A lipid raft is a cholesterol (Chol)-rich microdomain floating in a sea of lipid bilayers. Although Chol is thought to interact preferentially with sphingolipids such as sphingomyelin (SM), rather than with glycerophospholipids, the origin of the specific interaction has remained unresolved, primarily because of the high mobility of lipid molecules and weak intermolecular interactions. In this study, we synthesized SM-Chol conjugates with functionally designed linker portions to restrain Chol mobility and examined their formation of ordered membranes by a detergent insolubility assay, fluorescence anisotropy experiments, and fluorescence-quenching assay. In all of the tests, membranes prepared from the conjugates showed properties of ordered domains comparable to a SM-Chol (1:1) membrane. To gain insight into the structure of bilayers composed from the conjugates, we performed molecular dynamics simulations with 64 molecules of the conjugates, which suggested that the conjugates form a stable bilayer structure by bending at the linker portion and, mostly, reproduce the hydrogen bonds between the SM and Chol portions. These results imply that the molecular recognition between SM and Chol in an ordered domain is essentially reproduced by the conjugated molecules and, thus, demonstrates that these conjugate molecules could potentially serve as molecular probes for understanding molecular recognition in lipid rafts.

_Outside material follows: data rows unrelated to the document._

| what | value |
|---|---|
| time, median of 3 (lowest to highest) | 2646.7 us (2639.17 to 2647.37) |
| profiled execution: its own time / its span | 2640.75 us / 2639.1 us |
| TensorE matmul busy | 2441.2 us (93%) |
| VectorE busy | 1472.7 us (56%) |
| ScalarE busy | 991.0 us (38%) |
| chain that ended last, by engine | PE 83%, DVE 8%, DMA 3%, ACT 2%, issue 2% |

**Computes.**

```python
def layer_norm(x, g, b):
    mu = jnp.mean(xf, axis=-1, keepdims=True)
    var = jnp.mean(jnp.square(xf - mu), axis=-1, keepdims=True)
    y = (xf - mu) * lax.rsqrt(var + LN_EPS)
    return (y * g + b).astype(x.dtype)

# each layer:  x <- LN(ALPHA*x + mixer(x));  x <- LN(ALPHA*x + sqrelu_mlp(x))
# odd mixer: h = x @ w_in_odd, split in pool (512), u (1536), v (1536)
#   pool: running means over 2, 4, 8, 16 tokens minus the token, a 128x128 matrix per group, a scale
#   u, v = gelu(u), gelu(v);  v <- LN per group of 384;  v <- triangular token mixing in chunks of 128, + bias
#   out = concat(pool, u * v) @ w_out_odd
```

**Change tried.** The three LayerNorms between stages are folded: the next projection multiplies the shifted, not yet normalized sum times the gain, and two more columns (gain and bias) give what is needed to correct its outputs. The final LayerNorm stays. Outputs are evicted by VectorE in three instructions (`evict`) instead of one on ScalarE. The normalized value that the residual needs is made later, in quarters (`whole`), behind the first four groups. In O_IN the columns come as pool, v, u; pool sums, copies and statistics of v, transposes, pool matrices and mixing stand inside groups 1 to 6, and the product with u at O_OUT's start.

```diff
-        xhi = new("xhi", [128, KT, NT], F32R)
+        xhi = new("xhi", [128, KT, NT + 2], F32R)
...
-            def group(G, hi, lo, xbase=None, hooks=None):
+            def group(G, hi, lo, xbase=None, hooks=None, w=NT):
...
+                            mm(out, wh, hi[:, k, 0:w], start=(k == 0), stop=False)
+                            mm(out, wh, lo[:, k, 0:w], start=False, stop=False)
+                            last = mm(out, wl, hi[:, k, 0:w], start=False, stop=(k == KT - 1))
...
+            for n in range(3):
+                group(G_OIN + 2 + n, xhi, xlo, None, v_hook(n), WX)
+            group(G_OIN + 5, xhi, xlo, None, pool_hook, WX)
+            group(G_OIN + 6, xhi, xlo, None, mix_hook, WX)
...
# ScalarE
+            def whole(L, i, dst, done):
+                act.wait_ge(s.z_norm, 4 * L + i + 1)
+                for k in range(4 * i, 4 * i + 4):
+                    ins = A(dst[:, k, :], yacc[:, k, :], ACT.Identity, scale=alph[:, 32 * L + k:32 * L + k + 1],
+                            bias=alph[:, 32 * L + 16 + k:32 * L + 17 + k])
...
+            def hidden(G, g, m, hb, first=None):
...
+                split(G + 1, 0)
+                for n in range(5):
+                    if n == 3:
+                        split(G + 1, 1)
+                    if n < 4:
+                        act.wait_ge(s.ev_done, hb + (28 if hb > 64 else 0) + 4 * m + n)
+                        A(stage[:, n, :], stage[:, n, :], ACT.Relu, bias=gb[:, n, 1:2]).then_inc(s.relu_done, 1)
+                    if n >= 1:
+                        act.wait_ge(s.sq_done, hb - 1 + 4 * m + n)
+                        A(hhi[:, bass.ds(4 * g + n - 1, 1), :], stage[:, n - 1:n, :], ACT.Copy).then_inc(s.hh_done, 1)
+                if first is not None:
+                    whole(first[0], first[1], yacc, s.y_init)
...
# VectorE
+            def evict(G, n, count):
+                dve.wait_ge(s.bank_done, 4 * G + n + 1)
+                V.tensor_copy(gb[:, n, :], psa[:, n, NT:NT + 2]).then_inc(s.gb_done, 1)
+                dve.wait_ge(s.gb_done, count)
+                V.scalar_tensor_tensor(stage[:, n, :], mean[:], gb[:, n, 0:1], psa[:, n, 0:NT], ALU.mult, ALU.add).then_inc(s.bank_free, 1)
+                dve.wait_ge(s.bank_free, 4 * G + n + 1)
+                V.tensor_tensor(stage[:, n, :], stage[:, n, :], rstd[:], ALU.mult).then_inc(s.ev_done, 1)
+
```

Conformations of spermine in adenosine triphosphate complex: the structural basis for weak bimolecular interactions of major cellular electrolytes.

Selectively (2)H- and (13)C-labeled spermines (SPM) were efficiently synthesized and analyzed by NMR spectroscopy to determine the spin-spin coupling constants for six conformationally relevant bonds. SPM that is composed of three alkyl moieties, a butanylene, and two propanylene chains undergoes a conformational change when interacting with multivalent anions (e.g., adenosine triphosphate (ATP), ATP-Mg(2+) , and tripolyphosphate). Upon interaction with ATP, the C-C bonds, which affect the distance between the neighboring pairs of ammonium groups (i.e., N1/N5 and N5/N5'), increase the population of gauche rotamers by 17-20% relative to those in the 4 HCl salt of SPM. However, the trend in increments of the gauche conformers for the SPM-ATP complex profoundly differs from that of the spermidine (SPD)-ATP complex. This implies that SPM may preferentially recognize the adenyl group of ATP rather than the tripolyphosphate moiety. This may account for the higher affinity of SPM to ATP-Mg(2+) than with that of SPD, which chiefly interacts with ß- and γ-phosphates and is easily replaced by Mg(2+) . These results may provide a clue for the further understanding of the structural basis of polyamine biological functions.